Edward Albee, who has never shown much patience for the comforts of the bourgeoisie, also has a new book out from Carroll & Graf: Stretching My Mind consists of 42 essays (and a foreword) written over the course of nearly half a century. Albee was born the same year as John Osborne and played an even more iconoclastic role in American theater than Osborne did in British drama. So it’s striking that, in some of his essays, Albee looks back more in peevishness than in anger. But if his critical perspective is sometimes glib and, yes, peevish, it’s more often sage and incisive.

These pieces, most of them quite brief, lay out precise aesthetic judgments in clear, measured sentences and simple, well-structured paragraphs. The topics include Theatre of the Absurd, a movement with which critics associated Albee early in his career; other writers, notably Carson McCullers and James Purdy, who wrote novels that Albee adapted for the stage; and the graphic and plastic arts (Albee is an art collector and warns playwriting students that “if they remain ignorant of or unreceptive to the visual arts and music, they are hobbling their craft muscles”).

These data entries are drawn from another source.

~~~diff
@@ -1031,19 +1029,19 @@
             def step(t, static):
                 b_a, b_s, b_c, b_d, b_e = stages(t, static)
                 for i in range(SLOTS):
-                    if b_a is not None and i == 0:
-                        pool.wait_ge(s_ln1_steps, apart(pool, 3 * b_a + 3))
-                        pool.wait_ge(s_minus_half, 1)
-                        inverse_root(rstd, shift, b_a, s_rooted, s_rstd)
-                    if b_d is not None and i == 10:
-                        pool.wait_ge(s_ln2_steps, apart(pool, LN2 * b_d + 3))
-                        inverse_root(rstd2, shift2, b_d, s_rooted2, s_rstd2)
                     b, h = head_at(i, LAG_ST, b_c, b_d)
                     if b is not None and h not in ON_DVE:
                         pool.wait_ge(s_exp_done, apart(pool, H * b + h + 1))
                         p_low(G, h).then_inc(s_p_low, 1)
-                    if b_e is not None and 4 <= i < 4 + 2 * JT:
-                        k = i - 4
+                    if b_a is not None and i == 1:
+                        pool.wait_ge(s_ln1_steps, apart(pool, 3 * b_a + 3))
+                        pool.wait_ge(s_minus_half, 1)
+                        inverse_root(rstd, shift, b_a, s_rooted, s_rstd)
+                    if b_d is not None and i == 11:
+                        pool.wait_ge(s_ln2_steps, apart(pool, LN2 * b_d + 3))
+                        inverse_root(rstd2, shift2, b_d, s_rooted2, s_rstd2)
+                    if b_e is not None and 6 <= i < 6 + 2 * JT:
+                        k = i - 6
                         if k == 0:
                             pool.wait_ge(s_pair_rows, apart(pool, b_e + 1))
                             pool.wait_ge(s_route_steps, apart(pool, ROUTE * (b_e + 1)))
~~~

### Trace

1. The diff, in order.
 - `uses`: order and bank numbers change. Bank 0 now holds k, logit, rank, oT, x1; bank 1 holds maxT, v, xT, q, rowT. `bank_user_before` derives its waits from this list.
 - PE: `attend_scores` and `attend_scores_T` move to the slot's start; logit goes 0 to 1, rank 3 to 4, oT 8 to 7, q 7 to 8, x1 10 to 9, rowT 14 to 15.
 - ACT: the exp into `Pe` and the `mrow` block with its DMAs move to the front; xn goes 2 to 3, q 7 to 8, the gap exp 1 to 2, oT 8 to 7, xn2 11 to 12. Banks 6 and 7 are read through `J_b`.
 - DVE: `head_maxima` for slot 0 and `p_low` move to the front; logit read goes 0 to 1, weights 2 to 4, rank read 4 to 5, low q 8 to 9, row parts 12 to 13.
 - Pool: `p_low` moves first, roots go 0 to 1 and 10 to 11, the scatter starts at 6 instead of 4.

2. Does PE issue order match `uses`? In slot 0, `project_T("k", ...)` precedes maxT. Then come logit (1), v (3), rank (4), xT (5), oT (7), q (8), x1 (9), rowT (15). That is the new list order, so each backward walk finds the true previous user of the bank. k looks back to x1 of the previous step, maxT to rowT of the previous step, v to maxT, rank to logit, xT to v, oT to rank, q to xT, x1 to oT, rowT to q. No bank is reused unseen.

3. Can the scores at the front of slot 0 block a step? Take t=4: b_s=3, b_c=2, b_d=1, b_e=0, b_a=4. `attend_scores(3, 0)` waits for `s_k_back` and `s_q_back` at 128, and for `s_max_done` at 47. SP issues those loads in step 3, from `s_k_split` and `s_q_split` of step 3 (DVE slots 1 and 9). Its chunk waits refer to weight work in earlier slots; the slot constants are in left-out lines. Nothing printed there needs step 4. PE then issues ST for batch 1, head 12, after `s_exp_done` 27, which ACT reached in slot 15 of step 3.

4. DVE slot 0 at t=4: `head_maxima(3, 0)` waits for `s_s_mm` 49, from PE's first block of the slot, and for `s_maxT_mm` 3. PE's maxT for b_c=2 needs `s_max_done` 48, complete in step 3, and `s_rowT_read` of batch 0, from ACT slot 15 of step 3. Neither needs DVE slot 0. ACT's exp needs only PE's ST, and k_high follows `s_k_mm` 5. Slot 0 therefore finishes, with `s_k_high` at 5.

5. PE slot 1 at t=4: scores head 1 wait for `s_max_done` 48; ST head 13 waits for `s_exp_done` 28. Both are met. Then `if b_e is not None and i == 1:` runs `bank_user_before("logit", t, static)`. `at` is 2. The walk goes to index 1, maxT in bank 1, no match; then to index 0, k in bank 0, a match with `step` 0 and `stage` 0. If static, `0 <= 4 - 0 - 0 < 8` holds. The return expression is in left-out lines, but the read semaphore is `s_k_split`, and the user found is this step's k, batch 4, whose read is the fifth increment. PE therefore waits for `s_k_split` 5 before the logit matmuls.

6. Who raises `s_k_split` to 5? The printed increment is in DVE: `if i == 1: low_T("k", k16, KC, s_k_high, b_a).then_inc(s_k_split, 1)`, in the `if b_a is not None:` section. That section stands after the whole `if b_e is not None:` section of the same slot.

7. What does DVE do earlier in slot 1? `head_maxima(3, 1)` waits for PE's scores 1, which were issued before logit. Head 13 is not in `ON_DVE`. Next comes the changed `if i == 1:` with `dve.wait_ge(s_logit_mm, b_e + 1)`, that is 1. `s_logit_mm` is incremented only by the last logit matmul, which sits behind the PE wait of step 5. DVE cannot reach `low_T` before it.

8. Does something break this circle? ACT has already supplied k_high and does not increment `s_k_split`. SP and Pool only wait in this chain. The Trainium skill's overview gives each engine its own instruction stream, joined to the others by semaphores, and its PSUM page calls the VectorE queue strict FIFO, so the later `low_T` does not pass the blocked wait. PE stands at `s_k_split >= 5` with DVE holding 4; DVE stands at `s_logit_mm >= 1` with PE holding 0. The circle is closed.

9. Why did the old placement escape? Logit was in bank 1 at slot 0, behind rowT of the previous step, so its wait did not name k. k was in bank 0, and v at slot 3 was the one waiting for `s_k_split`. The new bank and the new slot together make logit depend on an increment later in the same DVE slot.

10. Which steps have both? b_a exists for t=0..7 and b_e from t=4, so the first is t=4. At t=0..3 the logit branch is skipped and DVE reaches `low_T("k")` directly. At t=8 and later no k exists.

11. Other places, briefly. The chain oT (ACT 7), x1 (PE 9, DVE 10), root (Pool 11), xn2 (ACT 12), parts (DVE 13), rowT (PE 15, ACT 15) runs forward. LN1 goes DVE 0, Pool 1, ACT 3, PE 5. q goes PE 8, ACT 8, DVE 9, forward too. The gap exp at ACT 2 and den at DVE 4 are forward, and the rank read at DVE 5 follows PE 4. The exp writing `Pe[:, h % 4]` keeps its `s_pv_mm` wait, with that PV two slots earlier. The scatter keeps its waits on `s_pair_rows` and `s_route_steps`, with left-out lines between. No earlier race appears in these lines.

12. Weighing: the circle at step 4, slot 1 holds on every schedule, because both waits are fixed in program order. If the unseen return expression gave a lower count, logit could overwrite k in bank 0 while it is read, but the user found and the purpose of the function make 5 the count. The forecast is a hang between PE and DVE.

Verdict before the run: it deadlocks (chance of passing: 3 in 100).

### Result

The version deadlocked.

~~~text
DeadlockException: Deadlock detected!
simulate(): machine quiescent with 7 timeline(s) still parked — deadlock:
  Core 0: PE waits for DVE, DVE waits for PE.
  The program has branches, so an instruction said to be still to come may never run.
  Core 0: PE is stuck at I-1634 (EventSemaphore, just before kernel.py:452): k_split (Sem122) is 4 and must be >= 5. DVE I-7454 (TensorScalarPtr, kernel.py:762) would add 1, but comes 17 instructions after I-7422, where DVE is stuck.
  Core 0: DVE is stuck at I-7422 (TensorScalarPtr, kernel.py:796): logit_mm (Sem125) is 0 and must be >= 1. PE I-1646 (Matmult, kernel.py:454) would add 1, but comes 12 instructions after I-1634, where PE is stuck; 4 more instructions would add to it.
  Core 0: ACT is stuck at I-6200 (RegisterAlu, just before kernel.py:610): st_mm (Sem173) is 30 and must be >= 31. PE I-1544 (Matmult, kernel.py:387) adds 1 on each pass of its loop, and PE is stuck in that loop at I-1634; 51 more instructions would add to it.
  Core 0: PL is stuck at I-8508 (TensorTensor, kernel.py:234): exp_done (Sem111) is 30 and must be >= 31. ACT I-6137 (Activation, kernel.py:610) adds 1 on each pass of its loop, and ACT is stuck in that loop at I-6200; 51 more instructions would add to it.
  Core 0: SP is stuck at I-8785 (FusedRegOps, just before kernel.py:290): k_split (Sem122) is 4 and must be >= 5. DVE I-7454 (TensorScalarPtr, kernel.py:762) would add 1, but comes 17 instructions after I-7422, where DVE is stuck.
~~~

There are also admiring but unemotional pieces on Alan Schneider, who directed the first productions of several Albee plays, and Uta Hagen, who created the role of Martha in the original Broadway production of Who’s Afraid of Virginia Woolf?. Four interviews with Albee, conducted on various occasions, fill out what would otherwise be a small yet diverse collection.

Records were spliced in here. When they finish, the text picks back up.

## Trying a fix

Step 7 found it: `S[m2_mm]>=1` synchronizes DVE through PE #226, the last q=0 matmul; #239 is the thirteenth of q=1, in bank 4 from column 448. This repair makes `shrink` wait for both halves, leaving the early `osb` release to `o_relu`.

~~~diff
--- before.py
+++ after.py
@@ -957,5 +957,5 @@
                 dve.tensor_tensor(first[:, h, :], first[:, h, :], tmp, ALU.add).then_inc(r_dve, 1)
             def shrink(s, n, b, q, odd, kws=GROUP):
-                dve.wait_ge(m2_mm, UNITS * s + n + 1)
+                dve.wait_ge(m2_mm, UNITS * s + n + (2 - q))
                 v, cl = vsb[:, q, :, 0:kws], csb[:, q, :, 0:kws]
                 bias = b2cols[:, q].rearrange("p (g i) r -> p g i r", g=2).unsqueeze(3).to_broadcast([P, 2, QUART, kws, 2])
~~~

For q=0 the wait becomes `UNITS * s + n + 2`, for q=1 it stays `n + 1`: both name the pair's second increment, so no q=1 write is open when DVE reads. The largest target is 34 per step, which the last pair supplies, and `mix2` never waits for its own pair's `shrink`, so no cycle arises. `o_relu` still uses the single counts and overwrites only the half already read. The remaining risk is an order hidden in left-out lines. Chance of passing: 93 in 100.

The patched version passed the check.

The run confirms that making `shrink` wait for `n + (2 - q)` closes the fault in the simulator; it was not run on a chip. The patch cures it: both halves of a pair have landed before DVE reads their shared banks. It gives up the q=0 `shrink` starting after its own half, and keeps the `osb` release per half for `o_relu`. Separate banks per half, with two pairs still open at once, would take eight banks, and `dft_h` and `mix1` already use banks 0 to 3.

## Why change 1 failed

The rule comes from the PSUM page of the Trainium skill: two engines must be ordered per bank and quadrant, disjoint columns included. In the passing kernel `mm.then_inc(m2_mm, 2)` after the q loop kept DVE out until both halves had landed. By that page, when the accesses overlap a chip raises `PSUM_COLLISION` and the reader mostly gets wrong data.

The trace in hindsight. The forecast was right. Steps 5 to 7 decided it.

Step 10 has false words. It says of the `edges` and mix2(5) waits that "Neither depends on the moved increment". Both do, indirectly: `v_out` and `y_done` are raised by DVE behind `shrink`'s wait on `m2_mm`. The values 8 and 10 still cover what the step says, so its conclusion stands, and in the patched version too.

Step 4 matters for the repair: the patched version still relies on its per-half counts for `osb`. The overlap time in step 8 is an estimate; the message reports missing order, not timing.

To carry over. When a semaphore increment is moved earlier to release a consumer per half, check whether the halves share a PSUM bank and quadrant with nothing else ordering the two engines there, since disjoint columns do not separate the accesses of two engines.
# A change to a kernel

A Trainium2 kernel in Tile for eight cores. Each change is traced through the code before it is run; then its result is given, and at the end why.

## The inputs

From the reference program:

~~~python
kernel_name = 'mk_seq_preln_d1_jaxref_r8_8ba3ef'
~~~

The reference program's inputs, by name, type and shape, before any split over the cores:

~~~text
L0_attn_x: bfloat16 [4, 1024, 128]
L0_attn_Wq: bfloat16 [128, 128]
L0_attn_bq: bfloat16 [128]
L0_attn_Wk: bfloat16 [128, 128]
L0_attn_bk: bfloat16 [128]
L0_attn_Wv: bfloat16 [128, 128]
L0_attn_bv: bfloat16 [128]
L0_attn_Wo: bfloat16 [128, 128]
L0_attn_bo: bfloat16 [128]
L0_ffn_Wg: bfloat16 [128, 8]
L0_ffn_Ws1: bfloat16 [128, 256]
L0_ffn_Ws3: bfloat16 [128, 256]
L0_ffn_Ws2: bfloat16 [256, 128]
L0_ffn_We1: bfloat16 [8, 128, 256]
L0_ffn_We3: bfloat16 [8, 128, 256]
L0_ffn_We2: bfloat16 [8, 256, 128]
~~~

In one of his essays, Albee writes, “People often ask me how long it takes me to write a play, and I tell them ‘all of my life.’ ” That would be a most appropriate answer as a description of the time during which Gray’s Smoking Diaries and Albee’s Stretching My Mind have been gestating. These dissimilar playwrights, writing in non-dramatic form, address existential conflicts that are familiar to any adult reader, though in very different ways. Gray recalls his whole life while recreating with apparent candor his recent struggles with disappointment, loss, infirmity, and the mysteries of mortality. Albee, writing at various stages of his career, responds to life’s deepest questions through art — his own and that of others. These are nourishing books, one highly emotional and the other cerebral, drawn in different ways from the drama of their authors’ long lives. One hopes that these veterans are just getting their second wind and can be counted on to keep delivering more of the same.